The cafeteria, such as it was, was only a fraction of the size of Amberwood’s. It had five tables, three of which were occupied with people in tan scrubs identical to mine. These, it seemed, were my fellow prisoners, all with golden lilies. There were twelve of them, which I supposed made me lucky thirteen. I wondered what Sheridan would think of that. The other detainees were of mixed age, gender, and race, though I was willing to bet all were American. In some prisons, making you feel like an outsider was part of the process. Since this one’s goal was to bring us back to the fold, they would most likely put us with those of shared culture and language—those we could aspire to be like if we only tried hard enough. Watching them, I wondered what their stories were, if any of them might be allies.

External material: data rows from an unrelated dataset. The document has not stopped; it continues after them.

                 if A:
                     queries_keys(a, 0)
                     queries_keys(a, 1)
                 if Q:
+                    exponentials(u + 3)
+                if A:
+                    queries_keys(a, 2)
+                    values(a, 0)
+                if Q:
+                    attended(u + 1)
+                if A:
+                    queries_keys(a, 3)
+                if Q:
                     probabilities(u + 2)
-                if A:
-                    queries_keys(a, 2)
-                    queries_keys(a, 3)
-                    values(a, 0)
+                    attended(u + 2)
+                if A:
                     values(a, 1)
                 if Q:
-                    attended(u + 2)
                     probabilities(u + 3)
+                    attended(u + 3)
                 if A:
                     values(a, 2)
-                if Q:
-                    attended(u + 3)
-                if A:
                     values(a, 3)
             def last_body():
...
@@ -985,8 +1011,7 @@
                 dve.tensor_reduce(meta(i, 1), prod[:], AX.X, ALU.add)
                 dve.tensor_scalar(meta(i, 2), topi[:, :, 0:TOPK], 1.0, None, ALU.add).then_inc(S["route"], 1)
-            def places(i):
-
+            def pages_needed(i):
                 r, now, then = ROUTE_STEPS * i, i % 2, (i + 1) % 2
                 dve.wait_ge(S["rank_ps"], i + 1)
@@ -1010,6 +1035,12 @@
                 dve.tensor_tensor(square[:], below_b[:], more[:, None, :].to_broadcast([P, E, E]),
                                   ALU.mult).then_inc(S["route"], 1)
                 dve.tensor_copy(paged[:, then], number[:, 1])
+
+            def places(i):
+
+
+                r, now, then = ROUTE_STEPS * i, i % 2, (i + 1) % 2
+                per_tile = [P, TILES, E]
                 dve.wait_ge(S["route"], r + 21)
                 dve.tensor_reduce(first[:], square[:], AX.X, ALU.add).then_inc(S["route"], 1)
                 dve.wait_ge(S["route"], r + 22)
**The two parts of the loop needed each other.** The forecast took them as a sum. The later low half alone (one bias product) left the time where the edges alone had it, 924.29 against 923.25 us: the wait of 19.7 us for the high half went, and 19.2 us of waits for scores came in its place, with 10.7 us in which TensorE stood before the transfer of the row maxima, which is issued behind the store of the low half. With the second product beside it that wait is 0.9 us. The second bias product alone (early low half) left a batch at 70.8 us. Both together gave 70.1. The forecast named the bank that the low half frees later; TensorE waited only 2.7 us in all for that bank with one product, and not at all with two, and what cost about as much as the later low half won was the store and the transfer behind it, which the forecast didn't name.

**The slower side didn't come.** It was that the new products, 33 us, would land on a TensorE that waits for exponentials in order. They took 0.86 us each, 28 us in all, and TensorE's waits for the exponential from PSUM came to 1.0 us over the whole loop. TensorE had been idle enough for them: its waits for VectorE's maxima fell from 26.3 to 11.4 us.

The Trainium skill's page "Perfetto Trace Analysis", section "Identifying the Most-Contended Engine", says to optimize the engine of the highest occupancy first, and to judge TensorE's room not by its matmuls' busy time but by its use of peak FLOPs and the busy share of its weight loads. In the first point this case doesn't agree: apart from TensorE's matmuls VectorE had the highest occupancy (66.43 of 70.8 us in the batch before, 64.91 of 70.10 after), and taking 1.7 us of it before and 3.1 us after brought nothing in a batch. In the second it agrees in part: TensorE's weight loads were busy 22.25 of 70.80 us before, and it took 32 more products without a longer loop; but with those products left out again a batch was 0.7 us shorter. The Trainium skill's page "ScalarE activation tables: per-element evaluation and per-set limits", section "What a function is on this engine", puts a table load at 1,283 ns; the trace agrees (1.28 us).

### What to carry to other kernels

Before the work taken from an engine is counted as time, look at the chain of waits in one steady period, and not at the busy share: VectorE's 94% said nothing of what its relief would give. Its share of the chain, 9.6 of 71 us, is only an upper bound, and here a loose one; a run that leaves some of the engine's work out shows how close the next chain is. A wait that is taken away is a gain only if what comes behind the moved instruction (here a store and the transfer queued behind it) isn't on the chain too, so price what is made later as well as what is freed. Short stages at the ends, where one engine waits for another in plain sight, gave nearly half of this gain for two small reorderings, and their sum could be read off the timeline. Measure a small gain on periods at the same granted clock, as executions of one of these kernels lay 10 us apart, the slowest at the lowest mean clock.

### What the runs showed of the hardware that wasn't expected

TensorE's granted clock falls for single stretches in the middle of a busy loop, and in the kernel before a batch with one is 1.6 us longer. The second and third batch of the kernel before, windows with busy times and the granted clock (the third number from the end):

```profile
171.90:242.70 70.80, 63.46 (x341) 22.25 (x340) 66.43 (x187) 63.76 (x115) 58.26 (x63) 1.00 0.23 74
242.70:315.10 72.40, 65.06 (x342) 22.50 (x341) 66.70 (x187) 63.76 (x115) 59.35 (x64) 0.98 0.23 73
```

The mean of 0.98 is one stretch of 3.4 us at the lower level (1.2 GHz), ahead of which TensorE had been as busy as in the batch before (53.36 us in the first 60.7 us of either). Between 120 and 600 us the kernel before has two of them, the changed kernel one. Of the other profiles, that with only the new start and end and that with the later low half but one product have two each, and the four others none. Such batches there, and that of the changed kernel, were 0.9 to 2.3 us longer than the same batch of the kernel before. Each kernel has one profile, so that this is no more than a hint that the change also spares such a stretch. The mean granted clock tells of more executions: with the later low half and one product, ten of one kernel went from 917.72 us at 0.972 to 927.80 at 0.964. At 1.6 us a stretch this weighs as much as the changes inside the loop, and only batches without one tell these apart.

“That’s Baxter,” said Sheridan, nodding toward a stern-faced man in white. He stood in a window that overlooked the dining area and was presumably where the food came from. “His food is delicious. I know you’re going to love it. And that’s Addison. She oversees lunchtime and your art class.”

It would not have been clear to me that Addison was a “she,” if not for that introduction. She was in her late forties or early fifties, wearing a suit just as prim if less stylish than Sheridan’s, and was stationed against the side wall with sharp eyes. She kept her hair shaved close to her head and had a hard-angled face that seemed at odds with the fact that she was chewing gum. The golden lily was her only ornamentation. She was pretty much the last person I would’ve expected for an art teacher, which in turn led to another realization.